Les Éthiopiens se sont donc tournés vers nous pour refonder leur marine : nous avons signé un accord de partenariat au moment de la visite du Président Macron en mars 2019 pour recréer la marine éthiopienne. Une marine militaire éthiopienne existait jusqu'à l'indépendance de l'Érythrée en 1991 ; quant à la marine éthiopienne de commerce, c'est la première marine commerciale africaine. Les Éthiopiens ont donc un réel intérêt à disposer d'une marine militaire qui puisse agir dans les abords maritimes du Bab-el-Mandeb, compte tenu de toutes les menaces qui pèsent sur cette région et que j'ai évoquées. C'est donc aujourd'hui la marine nationale française qui travaille à la refondation du système militaire naval éthiopien – écoles de formation, doctrine d'emploi, équipements issus de sociétés françaises.

S'agissant de l'armée de Terre, l'Éthiopie est le premier contributeur mondial aux opérations de maintien de la paix. Elle veut tenir ce rang et, comme les opérations en zone anglophone décroissent, elle souhaite développer sa connaissance du français pour pouvoir s'engager dans les opérations en zone francophone.

L'Éthiopie enfin vient de signer une lettre d'intention dans laquelle elle affirme sa volonté de développer son armée de l'Air.

L'Éthiopie, qui n'était pas un partenaire traditionnel de la France – après s'être longtemps suffi à elle-même, elle s'est tournée, à l'époque du régime marxiste, vers la Chine communiste, puis vers les États-Unis – cherche aujourd'hui à diversifier ses relations. Pour cela, elle se tourne vers un partenaire dont elle estime qu'il est capable de lui apporter ce qu'elle cherche : autonomie, souveraineté, indépendance nationale et réaffirmation d'une forme de leadership international.

À travers ces deux exemples, j'ai voulu vous montrer qu'avec des moyens somme toute limités – à Djibouti, nous n'avons que 1 300 militaires, une base navale, une base aérienne et un régiment de l'armée de Terre –, nous obtenons un effet levier très important. La Revue stratégique de défense et de sécurité nationale publiée en 2017, en remettant l'accent sur les forces prépositionnées, a pris acte du fait que notre outil militaire et la manière dont il est déployé, notamment sur le continent africain mais aussi sur nos territoires et départements d'outre-mer, est un outil d'influence internationale qui dépasse largement le cadre de la seule action militaire.
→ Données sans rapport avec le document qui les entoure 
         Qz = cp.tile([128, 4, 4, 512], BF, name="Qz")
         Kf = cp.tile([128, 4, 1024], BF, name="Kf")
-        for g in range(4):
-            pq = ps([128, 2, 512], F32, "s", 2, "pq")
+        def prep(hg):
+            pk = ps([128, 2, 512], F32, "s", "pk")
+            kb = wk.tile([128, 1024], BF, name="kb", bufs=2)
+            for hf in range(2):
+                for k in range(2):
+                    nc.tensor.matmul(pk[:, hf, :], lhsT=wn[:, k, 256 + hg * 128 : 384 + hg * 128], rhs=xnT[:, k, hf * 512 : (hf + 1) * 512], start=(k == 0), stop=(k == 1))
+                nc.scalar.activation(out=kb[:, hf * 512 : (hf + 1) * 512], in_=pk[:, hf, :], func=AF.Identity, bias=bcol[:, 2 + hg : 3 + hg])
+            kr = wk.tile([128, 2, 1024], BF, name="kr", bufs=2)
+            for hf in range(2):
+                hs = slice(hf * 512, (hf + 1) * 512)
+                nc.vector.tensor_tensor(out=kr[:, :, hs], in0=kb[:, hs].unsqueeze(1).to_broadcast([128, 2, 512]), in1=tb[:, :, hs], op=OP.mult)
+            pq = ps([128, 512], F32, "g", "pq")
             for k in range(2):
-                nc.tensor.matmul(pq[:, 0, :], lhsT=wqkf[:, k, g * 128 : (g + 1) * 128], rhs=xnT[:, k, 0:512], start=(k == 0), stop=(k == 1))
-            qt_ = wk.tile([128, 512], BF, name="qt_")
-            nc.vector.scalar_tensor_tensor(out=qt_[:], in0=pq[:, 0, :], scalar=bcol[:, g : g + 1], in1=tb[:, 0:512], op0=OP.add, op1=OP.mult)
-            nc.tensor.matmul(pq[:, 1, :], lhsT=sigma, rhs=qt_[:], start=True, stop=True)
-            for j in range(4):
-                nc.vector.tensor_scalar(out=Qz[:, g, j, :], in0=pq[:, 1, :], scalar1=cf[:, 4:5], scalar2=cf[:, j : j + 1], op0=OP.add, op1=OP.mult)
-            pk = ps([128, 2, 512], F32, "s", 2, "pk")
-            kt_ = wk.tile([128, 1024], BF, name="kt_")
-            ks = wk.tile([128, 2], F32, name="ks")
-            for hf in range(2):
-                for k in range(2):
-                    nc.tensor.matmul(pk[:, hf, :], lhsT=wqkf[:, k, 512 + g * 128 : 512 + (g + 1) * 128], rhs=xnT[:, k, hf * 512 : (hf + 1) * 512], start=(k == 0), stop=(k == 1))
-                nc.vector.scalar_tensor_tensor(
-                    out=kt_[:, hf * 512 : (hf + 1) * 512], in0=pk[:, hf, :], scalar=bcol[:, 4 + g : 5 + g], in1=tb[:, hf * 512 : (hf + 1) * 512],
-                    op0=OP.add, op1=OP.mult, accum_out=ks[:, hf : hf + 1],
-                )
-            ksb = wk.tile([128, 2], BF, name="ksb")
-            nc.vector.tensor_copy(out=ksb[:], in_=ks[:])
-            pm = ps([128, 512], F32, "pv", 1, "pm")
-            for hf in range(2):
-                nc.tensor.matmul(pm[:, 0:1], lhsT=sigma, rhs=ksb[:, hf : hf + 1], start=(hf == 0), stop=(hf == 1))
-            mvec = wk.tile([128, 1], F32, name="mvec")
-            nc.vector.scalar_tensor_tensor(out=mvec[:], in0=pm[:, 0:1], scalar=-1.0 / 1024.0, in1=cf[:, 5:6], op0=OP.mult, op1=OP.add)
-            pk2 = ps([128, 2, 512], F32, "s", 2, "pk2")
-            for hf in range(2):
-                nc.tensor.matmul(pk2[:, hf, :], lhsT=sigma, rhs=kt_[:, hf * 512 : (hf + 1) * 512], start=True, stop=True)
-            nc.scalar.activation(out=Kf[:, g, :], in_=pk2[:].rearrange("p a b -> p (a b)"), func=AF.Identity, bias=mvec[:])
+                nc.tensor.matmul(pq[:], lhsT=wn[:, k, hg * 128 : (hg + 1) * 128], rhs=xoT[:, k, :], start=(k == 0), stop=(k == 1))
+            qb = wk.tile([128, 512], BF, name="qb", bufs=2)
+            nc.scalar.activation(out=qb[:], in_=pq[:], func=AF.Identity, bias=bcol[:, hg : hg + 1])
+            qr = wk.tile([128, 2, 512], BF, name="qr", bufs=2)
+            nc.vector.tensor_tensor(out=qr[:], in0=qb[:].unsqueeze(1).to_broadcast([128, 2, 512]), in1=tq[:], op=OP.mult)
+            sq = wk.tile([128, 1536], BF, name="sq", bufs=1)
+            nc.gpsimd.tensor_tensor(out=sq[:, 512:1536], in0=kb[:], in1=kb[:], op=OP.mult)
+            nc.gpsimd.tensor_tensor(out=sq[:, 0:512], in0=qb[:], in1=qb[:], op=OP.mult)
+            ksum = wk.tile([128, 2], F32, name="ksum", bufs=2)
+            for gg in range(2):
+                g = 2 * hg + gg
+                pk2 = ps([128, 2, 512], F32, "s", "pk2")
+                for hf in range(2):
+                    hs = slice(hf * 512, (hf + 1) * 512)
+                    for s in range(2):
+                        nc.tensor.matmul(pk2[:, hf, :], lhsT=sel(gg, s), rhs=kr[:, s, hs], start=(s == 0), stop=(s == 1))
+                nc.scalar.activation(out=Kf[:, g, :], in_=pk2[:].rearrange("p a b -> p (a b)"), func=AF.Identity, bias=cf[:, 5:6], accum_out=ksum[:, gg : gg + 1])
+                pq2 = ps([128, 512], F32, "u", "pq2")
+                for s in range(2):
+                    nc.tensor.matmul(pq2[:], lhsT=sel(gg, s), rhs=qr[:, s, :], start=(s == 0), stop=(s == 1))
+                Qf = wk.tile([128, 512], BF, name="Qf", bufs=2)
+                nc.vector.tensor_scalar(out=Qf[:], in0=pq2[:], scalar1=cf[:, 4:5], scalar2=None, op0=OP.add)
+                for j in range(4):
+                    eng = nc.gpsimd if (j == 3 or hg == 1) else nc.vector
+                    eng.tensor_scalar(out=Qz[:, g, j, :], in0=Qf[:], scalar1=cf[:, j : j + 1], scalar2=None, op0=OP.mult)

La loi de programmation militaire (LPM) qui redonne un certain nombre de moyens à nos forces déployées à l'extérieur, en dehors des opérations proprement dites – en particulier l'opération Barkhane –, marque bien ce changement de paradigme et la volonté d'utiliser à nouveau nos forces déployées en Afrique comme des outils de puissance.
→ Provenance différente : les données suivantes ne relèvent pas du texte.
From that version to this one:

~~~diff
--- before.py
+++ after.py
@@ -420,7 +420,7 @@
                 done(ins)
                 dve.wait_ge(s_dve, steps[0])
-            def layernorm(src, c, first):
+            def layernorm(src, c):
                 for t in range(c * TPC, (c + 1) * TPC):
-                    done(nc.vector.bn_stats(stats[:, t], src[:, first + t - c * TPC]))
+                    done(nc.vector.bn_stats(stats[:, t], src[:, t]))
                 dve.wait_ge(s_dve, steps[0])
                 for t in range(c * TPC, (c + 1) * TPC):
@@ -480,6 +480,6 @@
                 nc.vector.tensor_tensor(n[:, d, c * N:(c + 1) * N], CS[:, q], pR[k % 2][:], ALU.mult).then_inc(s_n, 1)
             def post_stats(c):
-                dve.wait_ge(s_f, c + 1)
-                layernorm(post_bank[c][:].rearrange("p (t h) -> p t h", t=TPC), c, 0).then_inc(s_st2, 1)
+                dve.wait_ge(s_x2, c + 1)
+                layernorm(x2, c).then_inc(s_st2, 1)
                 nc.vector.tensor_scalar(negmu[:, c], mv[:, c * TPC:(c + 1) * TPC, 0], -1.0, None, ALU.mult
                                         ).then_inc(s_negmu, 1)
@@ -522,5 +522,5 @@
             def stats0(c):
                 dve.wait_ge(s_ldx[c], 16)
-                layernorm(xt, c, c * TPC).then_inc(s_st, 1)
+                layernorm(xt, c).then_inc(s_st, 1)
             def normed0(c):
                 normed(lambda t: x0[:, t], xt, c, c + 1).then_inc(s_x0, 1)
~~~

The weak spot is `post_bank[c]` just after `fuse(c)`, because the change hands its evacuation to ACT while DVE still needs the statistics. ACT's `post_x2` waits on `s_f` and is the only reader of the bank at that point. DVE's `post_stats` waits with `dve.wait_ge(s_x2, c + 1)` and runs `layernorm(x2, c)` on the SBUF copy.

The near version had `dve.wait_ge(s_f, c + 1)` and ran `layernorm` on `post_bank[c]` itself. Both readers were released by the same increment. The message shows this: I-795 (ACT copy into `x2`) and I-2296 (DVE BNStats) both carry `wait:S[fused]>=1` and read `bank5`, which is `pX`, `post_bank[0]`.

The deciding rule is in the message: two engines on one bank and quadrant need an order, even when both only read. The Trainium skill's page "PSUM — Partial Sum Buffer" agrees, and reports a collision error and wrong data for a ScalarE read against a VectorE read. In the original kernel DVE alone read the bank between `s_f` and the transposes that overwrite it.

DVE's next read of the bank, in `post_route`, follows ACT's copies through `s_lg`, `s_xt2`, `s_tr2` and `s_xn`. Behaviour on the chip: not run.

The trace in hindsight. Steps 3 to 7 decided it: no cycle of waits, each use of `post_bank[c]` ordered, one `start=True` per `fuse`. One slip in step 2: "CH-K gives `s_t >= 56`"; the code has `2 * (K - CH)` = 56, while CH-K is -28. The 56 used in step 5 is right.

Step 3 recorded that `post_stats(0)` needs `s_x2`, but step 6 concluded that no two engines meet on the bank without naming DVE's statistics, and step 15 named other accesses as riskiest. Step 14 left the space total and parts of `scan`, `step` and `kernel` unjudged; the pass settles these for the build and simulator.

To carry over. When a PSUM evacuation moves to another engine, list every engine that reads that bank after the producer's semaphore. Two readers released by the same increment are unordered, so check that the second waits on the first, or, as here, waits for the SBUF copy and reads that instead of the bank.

À travers ce panorama de la situation dans ces trois régions d'Afrique, nous avons cherché à vous montrer que l'action militaire française ne se limitait pas à l'opération Barkhane et aux actions cinétiques face aux groupes armés terroristes, mais participait d'une vision beaucoup plus large, à cinq ou dix ans, en tenant compte du fait que la France est aujourd'hui la deuxième puissance maritime mondiale grâce à sa zone économique exclusive (ZEE). Dans le golfe de Guinée, l'action de la marine nationale a une importance essentielle ; en République de Centrafrique, nous sommes animés par le devoir d'humanité et nous voulons continuer à mobiliser la communauté internationale en nous occupant d'un pays dont on se préoccupe peu ; enfin, dans la Corne de l'Afrique, nous cherchons à emprunter une voie singulière au sein de la compétition majeure qui se confirme sous nos yeux.